◆ The problem: Go over the entries and report the lines where the word "values" occurs.

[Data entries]
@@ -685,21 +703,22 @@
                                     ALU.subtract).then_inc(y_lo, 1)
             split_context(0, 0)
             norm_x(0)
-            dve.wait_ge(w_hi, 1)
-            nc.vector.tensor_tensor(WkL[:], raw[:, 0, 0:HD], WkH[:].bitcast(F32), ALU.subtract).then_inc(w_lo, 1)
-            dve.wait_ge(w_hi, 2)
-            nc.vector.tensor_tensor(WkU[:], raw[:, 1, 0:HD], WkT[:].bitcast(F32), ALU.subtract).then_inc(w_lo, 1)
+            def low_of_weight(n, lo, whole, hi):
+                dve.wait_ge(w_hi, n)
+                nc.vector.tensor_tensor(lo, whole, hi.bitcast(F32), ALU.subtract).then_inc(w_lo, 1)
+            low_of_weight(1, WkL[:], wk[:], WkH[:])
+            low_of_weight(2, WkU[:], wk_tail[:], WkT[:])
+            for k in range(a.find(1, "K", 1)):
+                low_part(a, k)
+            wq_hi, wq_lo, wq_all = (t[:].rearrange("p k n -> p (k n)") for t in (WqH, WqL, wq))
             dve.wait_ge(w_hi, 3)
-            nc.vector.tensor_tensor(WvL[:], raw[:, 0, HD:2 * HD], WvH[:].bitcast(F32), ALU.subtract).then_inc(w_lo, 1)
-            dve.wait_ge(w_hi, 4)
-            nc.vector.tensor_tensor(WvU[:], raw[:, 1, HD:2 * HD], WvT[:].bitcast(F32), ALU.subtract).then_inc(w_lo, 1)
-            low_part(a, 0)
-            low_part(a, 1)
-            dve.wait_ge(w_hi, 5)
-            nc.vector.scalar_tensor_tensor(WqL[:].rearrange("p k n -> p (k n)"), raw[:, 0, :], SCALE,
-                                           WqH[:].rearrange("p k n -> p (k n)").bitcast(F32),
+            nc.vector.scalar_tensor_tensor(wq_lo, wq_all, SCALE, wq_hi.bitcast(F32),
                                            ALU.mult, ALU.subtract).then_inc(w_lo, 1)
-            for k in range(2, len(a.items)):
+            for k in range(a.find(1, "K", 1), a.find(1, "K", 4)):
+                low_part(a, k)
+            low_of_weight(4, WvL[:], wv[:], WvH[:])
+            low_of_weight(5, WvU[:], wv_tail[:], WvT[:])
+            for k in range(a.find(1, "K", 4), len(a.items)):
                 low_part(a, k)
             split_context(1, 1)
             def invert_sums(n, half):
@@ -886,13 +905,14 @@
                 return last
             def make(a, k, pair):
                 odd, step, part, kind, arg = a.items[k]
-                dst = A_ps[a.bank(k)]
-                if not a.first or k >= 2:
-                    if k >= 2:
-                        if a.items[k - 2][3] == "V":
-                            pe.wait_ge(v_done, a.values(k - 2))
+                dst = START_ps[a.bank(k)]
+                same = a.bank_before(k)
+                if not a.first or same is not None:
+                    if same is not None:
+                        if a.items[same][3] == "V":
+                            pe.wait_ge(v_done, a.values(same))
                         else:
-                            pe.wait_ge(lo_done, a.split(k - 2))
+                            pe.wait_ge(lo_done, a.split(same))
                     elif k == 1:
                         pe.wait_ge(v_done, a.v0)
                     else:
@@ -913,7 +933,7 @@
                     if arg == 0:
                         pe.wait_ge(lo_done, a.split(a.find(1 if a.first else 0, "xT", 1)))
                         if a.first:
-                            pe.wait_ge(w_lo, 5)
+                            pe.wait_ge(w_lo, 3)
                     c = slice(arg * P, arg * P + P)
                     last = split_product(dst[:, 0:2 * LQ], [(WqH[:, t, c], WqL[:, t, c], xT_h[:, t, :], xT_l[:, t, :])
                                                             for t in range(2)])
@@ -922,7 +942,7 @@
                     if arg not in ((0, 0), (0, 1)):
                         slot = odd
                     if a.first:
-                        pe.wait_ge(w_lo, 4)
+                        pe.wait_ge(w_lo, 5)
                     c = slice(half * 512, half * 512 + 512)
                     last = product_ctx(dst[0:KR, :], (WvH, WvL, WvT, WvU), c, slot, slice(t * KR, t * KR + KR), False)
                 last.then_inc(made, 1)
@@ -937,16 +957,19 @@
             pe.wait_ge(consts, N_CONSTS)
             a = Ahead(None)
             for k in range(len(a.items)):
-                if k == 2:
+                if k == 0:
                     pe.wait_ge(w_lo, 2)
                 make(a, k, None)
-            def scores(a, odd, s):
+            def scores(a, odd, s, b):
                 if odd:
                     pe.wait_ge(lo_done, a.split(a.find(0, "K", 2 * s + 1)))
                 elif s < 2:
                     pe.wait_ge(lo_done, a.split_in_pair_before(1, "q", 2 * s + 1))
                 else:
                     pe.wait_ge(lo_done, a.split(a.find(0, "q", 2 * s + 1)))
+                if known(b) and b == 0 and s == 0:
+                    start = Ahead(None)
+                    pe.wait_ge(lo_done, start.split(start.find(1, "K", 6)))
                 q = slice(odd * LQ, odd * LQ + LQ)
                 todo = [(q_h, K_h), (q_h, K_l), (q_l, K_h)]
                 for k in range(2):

* * *

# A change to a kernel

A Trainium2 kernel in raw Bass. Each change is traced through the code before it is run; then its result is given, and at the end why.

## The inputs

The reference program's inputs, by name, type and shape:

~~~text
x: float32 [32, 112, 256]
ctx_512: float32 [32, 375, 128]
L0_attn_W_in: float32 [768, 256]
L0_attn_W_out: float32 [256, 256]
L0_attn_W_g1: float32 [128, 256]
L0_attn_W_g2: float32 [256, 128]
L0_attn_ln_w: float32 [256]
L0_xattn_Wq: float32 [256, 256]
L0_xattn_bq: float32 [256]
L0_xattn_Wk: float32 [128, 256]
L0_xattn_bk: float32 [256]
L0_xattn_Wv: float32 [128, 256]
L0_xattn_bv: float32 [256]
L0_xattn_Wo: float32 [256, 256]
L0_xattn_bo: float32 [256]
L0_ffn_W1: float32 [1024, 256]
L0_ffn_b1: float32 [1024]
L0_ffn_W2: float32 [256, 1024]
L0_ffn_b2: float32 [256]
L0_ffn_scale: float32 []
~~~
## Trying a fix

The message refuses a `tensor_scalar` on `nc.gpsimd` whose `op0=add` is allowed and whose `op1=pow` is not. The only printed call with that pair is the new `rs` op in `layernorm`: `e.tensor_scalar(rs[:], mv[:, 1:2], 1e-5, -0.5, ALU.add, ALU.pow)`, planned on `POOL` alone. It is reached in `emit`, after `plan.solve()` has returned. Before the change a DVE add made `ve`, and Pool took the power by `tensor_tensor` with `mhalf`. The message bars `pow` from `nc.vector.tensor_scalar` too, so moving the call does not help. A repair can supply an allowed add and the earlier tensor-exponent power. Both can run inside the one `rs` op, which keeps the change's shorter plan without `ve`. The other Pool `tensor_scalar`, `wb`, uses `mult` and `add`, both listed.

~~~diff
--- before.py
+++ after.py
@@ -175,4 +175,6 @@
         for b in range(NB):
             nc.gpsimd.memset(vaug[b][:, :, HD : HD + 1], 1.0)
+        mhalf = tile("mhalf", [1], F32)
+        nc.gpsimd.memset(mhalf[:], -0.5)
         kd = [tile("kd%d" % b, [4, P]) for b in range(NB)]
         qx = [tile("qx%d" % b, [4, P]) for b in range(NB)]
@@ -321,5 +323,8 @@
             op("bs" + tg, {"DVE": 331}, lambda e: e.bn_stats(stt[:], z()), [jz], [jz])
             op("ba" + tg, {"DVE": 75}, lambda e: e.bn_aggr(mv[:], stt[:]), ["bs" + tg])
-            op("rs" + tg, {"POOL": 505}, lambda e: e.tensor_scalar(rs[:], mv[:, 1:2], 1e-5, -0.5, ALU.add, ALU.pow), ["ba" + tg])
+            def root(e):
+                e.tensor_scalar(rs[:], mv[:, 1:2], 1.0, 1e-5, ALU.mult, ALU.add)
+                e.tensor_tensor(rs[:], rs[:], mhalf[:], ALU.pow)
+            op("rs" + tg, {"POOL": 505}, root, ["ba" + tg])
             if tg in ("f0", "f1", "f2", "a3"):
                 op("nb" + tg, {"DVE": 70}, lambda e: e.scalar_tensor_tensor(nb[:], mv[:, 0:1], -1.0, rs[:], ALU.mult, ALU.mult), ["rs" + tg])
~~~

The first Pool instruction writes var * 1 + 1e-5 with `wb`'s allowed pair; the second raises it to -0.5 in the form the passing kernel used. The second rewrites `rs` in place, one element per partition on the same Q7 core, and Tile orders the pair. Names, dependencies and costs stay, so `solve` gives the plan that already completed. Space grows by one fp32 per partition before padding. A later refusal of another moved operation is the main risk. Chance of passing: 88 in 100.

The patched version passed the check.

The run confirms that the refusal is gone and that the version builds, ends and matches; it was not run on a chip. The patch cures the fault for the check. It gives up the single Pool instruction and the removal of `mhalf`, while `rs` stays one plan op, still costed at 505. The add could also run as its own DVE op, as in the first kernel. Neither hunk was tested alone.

◆ Response to this task:
-                            pe.wait_ge(v_done, a.values(k - 2))
+                            pe.wait_ge(v_done, a.values(same))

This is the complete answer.